Baby Steps
Geoffrey is so close to independently walking.
He took his first steps more than a month ago, during one of his occupational therapy sessions. He moved towards me, arms outstretched, before he realized with a start that he was catapulting through empty space. He sat down on his tush and started bawling.
“He’ll be walking the next time I come,” Aubrey, his therapist said confidently, but he wasn’t. Over the last several weeks, he’s taken two to three steps at a time, tentative, before losing confidence and sinking down to the ground or falling into my arms. He cruises everywhere, moving from room to room simply by bracing himself against the wall for balance, or insists on walking with me, holding onto merely the tip of my finger.
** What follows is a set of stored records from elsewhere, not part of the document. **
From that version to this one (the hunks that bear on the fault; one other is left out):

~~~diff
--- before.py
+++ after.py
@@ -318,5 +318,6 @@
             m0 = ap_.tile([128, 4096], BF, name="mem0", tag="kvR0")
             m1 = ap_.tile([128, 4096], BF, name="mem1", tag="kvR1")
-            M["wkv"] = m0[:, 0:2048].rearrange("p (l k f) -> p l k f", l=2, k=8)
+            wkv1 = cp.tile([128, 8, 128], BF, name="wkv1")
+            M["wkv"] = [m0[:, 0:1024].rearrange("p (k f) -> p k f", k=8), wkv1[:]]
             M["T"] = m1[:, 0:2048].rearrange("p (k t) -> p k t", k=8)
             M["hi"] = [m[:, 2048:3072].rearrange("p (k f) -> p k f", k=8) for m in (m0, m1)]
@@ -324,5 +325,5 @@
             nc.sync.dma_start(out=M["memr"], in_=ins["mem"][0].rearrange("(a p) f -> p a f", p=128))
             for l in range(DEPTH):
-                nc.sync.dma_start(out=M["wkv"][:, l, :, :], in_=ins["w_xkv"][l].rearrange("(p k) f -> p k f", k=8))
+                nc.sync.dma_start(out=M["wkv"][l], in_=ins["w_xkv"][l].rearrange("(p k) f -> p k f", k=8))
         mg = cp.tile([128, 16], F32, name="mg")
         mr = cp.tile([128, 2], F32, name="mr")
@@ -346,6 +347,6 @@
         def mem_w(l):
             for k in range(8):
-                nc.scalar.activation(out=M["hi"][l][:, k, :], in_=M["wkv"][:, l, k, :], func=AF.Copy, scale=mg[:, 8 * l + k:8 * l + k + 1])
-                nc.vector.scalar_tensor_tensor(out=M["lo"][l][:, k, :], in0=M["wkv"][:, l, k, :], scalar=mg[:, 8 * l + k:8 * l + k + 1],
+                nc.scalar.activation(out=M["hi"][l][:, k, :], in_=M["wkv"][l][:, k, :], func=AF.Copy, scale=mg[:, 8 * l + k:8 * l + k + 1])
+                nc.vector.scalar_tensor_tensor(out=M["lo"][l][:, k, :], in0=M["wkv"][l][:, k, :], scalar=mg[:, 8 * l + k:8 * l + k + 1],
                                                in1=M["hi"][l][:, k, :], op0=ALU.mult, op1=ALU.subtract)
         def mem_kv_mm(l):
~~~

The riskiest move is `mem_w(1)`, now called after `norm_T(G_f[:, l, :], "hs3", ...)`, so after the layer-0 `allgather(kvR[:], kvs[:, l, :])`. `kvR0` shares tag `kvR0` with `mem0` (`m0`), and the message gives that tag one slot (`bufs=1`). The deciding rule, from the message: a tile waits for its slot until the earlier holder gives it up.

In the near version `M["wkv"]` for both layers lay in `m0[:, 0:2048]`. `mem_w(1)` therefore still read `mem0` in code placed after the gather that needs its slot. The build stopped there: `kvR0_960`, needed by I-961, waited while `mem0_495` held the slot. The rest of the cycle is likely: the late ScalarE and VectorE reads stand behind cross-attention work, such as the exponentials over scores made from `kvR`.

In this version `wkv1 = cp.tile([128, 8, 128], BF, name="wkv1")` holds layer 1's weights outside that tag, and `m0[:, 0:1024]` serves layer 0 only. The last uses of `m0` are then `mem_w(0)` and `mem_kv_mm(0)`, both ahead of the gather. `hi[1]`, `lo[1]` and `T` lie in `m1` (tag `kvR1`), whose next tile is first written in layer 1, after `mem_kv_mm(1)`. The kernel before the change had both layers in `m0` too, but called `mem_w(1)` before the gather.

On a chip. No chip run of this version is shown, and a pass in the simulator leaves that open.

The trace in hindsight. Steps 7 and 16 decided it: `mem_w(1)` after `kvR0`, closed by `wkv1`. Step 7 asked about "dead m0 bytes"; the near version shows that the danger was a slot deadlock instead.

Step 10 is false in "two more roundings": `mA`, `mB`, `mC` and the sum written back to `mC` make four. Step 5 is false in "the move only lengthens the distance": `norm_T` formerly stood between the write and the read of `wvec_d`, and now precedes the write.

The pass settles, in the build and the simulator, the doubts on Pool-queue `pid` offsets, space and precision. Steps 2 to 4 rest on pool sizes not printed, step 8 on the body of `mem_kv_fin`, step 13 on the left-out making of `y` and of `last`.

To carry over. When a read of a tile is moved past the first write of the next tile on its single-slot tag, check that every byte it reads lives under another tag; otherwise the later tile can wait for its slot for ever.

But while I impatiently waited for both Jo Jo and Teddy to take their first steps, and to walk alone, with Geoffrey, I find I’m in no hurry. Part of it is I know he’ll most likely walk earlier than them anyway—Jo Jo didn’t take her first steps until she was 20 months, and even then didn’t really walk by herself until she was at least two years old, while Teddy wasn’t walking until he was fifteen months. But part of me isn’t ready to acknowledge what walking by himself will mean—that he’s truly no longer a baby but a full-fledged toddler who is slowly but surely toddling down a path that will take him further and further away from me.
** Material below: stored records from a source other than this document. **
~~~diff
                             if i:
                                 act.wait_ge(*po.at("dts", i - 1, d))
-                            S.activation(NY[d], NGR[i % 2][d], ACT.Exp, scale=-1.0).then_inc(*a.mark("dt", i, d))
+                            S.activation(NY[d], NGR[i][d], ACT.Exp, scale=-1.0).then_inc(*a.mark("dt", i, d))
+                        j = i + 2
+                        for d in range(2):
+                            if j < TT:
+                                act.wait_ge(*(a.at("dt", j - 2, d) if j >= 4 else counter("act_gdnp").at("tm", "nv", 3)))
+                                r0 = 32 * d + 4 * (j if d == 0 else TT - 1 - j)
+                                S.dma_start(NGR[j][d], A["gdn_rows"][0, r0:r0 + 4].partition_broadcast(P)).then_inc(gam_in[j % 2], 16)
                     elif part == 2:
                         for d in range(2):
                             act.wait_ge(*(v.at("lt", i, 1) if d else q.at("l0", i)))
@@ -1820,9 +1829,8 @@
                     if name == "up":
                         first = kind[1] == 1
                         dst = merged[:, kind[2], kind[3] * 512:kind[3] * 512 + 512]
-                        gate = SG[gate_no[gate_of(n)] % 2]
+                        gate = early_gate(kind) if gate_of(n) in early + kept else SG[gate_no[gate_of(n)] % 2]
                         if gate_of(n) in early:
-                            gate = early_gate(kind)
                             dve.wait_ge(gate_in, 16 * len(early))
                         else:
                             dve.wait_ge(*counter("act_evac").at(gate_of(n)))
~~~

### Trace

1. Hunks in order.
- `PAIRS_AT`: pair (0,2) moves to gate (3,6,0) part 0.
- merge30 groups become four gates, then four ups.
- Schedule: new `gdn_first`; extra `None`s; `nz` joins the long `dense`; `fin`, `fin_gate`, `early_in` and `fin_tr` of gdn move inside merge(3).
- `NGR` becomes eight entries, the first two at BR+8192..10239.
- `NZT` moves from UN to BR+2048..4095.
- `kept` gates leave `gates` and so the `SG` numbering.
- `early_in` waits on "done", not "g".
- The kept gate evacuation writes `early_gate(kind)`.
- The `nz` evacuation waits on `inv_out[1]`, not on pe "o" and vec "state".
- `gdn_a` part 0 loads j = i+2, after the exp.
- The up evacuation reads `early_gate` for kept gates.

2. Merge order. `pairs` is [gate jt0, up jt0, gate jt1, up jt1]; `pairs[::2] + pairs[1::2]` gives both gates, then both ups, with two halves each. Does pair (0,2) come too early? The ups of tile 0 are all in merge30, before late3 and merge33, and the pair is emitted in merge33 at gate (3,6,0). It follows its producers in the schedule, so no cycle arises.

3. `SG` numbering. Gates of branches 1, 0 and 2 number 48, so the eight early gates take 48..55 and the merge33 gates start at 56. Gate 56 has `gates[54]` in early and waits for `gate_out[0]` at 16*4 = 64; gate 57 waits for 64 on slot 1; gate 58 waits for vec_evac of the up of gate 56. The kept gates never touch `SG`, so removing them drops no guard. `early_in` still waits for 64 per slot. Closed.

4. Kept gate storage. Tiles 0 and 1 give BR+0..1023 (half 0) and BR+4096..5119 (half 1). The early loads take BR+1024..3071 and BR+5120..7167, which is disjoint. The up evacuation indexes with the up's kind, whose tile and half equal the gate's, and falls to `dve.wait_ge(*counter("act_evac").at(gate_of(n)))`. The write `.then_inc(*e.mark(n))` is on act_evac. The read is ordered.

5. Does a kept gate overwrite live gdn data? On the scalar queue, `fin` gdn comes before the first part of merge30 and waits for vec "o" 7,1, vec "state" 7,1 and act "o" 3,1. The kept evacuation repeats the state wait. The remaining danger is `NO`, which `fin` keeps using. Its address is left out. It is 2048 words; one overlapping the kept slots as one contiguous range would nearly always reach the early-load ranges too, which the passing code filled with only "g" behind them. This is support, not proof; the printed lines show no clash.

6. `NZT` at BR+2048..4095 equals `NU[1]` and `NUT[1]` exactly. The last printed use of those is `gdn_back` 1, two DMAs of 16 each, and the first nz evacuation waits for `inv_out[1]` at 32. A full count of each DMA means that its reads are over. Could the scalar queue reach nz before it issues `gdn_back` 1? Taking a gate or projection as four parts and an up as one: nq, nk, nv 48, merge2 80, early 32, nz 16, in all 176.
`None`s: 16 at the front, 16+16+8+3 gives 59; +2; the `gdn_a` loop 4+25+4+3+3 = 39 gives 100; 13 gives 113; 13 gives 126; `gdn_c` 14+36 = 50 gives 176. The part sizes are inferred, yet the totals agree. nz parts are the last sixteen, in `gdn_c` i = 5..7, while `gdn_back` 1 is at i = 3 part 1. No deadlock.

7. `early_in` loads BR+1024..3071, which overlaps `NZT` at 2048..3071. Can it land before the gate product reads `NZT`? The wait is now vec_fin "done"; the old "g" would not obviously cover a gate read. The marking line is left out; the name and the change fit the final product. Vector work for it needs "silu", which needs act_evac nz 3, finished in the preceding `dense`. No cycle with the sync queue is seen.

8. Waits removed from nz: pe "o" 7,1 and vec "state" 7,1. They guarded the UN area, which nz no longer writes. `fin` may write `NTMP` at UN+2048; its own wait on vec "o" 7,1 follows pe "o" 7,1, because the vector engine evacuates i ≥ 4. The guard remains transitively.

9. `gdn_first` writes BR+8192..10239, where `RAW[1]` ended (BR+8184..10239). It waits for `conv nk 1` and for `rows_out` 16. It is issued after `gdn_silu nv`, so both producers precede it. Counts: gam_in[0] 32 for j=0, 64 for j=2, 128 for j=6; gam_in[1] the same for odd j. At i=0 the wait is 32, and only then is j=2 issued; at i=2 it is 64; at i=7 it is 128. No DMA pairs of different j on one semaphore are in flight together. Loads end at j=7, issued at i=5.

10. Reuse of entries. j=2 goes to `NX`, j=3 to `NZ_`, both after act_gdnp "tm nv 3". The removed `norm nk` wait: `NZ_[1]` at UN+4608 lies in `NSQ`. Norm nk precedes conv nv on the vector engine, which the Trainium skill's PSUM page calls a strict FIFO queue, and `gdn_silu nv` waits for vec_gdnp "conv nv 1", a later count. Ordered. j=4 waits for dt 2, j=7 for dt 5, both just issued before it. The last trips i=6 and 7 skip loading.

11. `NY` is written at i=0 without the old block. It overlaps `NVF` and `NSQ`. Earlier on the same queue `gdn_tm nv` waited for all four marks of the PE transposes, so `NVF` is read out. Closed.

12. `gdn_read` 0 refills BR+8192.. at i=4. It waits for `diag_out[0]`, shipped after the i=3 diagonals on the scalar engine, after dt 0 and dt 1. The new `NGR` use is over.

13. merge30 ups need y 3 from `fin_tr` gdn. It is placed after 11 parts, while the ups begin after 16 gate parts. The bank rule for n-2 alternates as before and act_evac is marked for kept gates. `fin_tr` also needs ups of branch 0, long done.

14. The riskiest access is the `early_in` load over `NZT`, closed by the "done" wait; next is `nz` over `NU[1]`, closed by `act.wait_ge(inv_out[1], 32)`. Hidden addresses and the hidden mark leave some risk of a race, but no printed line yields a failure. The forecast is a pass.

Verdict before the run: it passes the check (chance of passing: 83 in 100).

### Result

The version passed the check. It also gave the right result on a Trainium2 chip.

He needs me so much now. Full-fledged separation anxiety has hit, and when I put him down for a minute he’s inconsolable. God forbid I should even leave the room—within minutes I hear him, tottering after me wailing for mama. He’s happiest nuzzled up against me, his head against my chest as he blissfully sucks on his fingers.
But while part of me rolls my eyes and silently groans because it means stopping everything on my agenda to sit and cuddle with my 13 month old, part of me secretly loves an excuse to just sit and luxuriate in the sweetness of my third child. He amazes me with everything he does, how he seems to navigate the world so effortlessly despite his visual impairment. “He’s not going to let his vision loss be any sort of disability,” Aubrey told me a couple weeks ago, watching him attempt to push a kitchen chair across the floor in an effort to navigate the room. “He’s so determined—he won’t let it stop him from doing all the things he wants to do.”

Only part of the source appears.